The initiative came from Danish Prime Minister Mette Frederiksen and Italian Prime Minister Giorgia Meloni. Belgian Prime Minister Bart De Wever also signed. But Schoof regarded it ‘a step too far’. Wilders then pulled the plug. In fact, the Netherlands had a centre-right coalition but still pursued a centre-left immigration policy. Dutch citizens feel like strangers in their own country. Some asylum seekers are even being housed on cruise ships, a place the average Dutch person cannot afford.
The pattern resembles other European countries. All Western European nations are struggling with an excessive influx of asylum seekers. Central and Eastern European countries were wise enough to prevent this. Every election in every European country is about immigration. Germany, the Netherlands, France, Italy, Scandinavian countries, Spain, Portugal. Rarely has Western Europe faced such a common problem while lacking a common, strenuous, approach. As a result, voters are protesting at the ballot box, and parties such as Alternative für Deutschland (AfD), Marine Le Pen’s Rassemblement National (RN) and countless other parties which are being transformed into leading parties.
In the Netherlands, the elections on October 29th will have a polarising, disruptive impact. After the resignation of the Schoof government, the central question is: Can Wilders score high again and which party or parties will still be willing to work with him?

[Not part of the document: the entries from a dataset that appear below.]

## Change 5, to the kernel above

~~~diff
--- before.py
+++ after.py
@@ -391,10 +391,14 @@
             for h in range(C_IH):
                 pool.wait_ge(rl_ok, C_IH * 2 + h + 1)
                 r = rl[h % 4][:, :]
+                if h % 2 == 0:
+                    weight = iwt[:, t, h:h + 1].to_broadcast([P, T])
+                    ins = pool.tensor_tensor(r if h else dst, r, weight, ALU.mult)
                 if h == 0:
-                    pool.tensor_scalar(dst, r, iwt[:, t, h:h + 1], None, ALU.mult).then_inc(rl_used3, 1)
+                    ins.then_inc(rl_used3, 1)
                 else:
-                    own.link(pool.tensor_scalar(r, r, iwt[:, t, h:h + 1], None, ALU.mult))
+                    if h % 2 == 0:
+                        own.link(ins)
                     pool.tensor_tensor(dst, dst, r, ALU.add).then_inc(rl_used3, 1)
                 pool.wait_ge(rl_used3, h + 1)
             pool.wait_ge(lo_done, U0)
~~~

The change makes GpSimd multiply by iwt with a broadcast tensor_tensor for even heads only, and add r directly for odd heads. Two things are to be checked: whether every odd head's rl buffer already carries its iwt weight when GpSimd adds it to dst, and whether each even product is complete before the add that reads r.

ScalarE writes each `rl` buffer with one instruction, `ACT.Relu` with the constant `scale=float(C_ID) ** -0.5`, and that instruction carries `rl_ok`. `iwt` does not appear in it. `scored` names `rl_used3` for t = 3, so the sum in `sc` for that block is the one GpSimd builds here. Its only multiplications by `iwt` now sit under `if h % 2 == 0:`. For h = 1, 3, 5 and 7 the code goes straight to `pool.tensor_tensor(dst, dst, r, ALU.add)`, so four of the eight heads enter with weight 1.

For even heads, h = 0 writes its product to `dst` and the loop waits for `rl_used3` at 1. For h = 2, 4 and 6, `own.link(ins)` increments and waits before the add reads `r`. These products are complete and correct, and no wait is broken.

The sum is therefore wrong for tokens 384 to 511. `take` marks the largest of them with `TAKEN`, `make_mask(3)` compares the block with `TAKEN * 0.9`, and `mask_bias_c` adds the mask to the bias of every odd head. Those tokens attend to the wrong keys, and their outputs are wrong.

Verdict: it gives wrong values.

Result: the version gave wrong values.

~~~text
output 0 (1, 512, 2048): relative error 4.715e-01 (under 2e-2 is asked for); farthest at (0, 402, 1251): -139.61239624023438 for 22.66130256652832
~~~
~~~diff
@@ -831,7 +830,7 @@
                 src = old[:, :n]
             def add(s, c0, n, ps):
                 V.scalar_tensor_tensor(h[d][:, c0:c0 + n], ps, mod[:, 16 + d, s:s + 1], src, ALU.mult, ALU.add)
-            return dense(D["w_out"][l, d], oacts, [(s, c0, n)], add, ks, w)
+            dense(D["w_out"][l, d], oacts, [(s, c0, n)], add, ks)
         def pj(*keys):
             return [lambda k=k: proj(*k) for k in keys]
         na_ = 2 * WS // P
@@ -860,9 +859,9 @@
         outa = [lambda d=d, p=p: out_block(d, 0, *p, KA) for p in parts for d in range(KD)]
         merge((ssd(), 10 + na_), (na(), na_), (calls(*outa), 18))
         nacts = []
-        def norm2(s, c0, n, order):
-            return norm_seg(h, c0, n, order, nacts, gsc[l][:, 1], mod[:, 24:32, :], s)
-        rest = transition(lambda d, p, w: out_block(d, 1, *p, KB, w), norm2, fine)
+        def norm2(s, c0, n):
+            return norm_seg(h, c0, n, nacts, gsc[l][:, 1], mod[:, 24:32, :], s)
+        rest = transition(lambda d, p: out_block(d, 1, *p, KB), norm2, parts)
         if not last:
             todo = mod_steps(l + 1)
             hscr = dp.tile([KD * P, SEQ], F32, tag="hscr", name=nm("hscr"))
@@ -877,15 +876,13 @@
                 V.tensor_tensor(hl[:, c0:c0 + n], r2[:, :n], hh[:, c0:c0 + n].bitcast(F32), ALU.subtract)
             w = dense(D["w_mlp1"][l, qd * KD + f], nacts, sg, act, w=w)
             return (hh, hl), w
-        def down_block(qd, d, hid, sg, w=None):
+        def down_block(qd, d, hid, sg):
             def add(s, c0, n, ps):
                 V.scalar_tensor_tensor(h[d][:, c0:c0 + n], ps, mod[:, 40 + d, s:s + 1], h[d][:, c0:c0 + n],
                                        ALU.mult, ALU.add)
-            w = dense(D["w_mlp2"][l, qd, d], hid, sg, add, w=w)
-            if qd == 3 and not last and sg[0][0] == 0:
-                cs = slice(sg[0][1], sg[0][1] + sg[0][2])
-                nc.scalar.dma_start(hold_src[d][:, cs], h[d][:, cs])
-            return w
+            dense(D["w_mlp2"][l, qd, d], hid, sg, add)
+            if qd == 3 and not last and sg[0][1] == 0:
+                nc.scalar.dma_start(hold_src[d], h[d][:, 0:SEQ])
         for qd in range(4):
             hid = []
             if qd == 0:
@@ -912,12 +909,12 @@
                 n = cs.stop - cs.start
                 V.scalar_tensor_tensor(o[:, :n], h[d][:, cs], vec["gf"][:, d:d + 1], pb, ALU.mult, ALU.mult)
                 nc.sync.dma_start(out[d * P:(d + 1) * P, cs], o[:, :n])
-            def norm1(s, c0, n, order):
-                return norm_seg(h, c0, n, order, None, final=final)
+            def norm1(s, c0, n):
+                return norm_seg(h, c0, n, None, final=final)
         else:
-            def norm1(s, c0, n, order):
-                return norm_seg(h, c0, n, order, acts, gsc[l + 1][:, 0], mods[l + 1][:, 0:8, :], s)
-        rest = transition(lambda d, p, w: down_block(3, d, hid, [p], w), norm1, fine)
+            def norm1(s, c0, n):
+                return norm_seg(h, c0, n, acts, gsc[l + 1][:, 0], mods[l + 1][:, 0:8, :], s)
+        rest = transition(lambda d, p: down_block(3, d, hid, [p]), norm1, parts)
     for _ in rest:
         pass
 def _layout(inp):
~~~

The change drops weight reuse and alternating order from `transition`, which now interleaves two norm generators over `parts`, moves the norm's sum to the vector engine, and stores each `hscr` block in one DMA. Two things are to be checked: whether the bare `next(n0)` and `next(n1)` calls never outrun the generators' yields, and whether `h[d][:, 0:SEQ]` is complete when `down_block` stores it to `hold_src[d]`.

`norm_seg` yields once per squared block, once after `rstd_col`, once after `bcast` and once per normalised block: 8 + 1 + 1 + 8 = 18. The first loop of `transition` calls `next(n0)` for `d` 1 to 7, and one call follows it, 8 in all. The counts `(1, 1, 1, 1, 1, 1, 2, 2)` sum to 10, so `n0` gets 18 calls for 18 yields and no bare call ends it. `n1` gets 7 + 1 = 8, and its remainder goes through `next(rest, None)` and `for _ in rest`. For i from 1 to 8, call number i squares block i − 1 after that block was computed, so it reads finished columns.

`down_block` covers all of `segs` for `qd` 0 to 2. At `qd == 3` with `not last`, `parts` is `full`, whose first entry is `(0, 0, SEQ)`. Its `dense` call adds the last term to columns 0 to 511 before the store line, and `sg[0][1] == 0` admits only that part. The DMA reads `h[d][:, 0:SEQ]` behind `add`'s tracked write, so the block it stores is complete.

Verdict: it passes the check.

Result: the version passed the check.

There is a good chance the PVV will once again become the largest party, because not only does the influx remain too large, but displacement effects are occurring everywhere. Asylum centres are popping up all over the country. There is an acute shortage of housing for Dutch people, and foreigners who are granted residence status are making this worse. Schools are filled with children who are behind in their education. The healthcare sector is overwhelmed. The costs of immigration amount to billions of euros. So-called ‘youngsters’ (of foreign origin) are causing nuisance and crime. Ordinary Dutch people feel that the country is being occupied, and they pay the price.
The VVD had decided to exclude Wilders and his party in coalition building. The consequence of which is that the Dutch liberals will become dependent on the Left, the Greens and Social Democrats.
Both parties are currently pushing through a political merger into a new party. However, the Gaza crisis has considerably radicalised the Dutch Left. These days, the Greens rarely talk about climate change but rather about Gaza portraying Hamas as ‘freedom fighters’. In the process, they are hijacking the Dutch Social Democrats, once staunch defenders of Israel, currently being led by Frans Timmermans, former first vice-president of the European Commission. In fact, the merger is a hostile take-over. The result may well be an Islamo-socialist party drifting to the far Left and supporting more immigration from Muslim countries aiming at broadening its electoral base at home.
The exclusion of Wilders is a risky gamble. He will turn the elections into a referendum on immigration pitching himself against the Dutch establishment parties, which is precisely the same approach as Pim Fortuyn 23 years ago. Exclusion of Wilders leaves no middle ground and it will tear the electorate apart: Wilders versus establishment.